Queste due sillabe, pronunciate con enfasi e occhi strizzati, sono un deterrente per l’anima. Per la vita. Per l’esistenza di uno straniero in Cina. Mei You vuol dire che iniziano i problemi.
“Come Mei You? Ma niente di niente?”
”Mei You”
La donna che sta dietro lo sportello getta lo sguardo alle mie spalle, dove sento pressare almeno un centinaio di persone, mani che si alzano in tutte le direzioni, io che tengo duro e punto i piedi al muro e spingo indietro con la schiena. Direi che e’ ora di girare i tacchi col mio bel Mei You come nuovo tatuaggio da portare con onore sulla fronte, mentre la prossima anima si affanna a pressare contro lo spioncino, per sentirsi rifilare un altro Mei You tra fronte e sopracciglia. Non puoi immaginare cosa voglia dire comprare un biglietto del treno in Cina se non ci sei stato in mezzo. E’ un campo di battaglia, una guerra, puo’ essere un problema. A volte e’ cosi’ semplice che quando guardi il pezzettino di carta rosa scintillarti tra pollice e indice ti chiedi come possa essere successo. Non e’ una cosa normale, di solito ci vuole pazienza, e buoni muscoli dorsali.

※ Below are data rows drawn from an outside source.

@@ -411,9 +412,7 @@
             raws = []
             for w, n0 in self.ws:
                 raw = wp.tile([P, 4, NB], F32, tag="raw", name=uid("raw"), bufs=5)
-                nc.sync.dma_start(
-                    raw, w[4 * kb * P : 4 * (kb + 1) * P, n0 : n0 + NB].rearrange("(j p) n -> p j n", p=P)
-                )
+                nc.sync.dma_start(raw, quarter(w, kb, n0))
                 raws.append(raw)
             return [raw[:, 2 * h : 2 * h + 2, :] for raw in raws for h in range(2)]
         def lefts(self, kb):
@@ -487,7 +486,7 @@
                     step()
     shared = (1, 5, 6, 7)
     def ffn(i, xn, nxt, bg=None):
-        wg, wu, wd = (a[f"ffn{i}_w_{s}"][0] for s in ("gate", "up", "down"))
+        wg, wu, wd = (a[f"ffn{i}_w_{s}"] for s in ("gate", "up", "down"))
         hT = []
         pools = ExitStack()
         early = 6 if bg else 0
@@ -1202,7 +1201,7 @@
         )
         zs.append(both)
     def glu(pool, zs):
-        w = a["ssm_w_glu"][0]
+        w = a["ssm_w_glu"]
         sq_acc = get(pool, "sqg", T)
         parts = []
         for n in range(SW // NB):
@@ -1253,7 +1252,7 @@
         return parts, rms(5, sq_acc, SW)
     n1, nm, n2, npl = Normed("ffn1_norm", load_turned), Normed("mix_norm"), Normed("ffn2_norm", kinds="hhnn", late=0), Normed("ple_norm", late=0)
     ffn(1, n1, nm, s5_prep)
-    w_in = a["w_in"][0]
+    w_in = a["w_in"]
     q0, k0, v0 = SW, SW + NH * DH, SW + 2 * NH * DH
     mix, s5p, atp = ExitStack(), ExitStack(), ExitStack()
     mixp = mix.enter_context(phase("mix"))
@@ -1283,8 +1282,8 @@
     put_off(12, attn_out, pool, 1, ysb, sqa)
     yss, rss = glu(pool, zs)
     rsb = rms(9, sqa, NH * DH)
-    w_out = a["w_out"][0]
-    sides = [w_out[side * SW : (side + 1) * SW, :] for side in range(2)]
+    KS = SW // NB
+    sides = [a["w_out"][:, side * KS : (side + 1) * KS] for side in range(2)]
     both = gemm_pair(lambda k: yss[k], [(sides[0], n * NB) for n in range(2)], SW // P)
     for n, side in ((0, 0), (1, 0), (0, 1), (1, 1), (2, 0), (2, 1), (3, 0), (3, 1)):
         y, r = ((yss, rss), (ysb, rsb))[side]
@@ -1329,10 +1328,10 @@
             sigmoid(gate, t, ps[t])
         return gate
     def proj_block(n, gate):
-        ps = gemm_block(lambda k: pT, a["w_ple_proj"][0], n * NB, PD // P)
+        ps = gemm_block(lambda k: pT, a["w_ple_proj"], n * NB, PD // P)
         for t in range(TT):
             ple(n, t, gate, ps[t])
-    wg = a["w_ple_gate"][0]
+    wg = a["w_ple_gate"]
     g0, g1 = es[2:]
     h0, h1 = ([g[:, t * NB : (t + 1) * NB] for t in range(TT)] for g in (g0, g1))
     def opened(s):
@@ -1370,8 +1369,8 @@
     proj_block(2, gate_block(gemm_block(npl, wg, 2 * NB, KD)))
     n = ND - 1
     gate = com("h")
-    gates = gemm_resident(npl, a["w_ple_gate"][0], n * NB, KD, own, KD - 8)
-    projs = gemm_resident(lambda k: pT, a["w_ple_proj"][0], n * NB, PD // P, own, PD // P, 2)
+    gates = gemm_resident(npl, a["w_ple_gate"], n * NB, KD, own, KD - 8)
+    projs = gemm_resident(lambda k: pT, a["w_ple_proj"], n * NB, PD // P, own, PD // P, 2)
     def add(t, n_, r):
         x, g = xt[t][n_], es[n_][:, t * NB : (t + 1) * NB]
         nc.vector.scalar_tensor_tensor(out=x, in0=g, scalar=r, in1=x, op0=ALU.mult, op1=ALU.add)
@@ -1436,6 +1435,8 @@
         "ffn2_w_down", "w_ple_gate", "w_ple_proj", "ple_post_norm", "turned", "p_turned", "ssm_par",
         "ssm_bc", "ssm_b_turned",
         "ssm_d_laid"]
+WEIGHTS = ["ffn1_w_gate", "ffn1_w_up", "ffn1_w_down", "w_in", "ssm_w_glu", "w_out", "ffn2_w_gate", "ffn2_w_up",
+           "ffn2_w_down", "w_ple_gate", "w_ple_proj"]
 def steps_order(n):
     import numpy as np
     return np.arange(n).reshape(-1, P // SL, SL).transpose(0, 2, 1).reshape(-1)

Mentre esco dalla biglietteria un grande punto interrogativo lasciato cadere dalle grosse dita di qualche Dio strano si infila direttamente nei miei pensieri come una spada di Damocle: ho un problema grosso. Devo partire tra tre giorni, e non c’e’ possibilita’ di avere un biglietto. Comincio a sudare freddo mentre penso ai posti che devo vedere che scivolano via risciaquati da una risacca lenta che scopre una spiaggia brutta e sassosa ad ogni passo che nervosamente spingo sull’asfalto lucido di freddo. Merda.
Uno degli abomini cinesi principali e’ la mancanza di organizzazione nel trasporto ferroviario, che ovviamente e’ il piu’ esteso, economico e utilizzato. Non e’ praticamente mai possibile acquistare biglietti, e soprattutto sleeper, se non si va direttamente nella stazione di partenza. Immaginate un viaggio di 18 ore, che tocca circa venti citta’. Immaginate di vivere nella dodicesima e di dover raggiungere l’ultima. Vi verra’ sempre detto Mei You, e sarete costretti a comprare dei biglietti in piedi schiacciati con altri cento cinesi e le loro borse di yuta cariche di misteri tra le porte puzzolenti di un buco che una volta e trenta chili di merda sierosa fumante prima era chiamato bagno. Anche la prospettiva di sedere per 12 ore di fila in mezzo a gente che mastica semi di girasole, rutta, scorreggia e ogni tre minuti inizia a parlarti e si fa spalletta per indicare che c’e’ un laowai nel vagone che cerca di dormire non e’ delle piu’ esaltanti.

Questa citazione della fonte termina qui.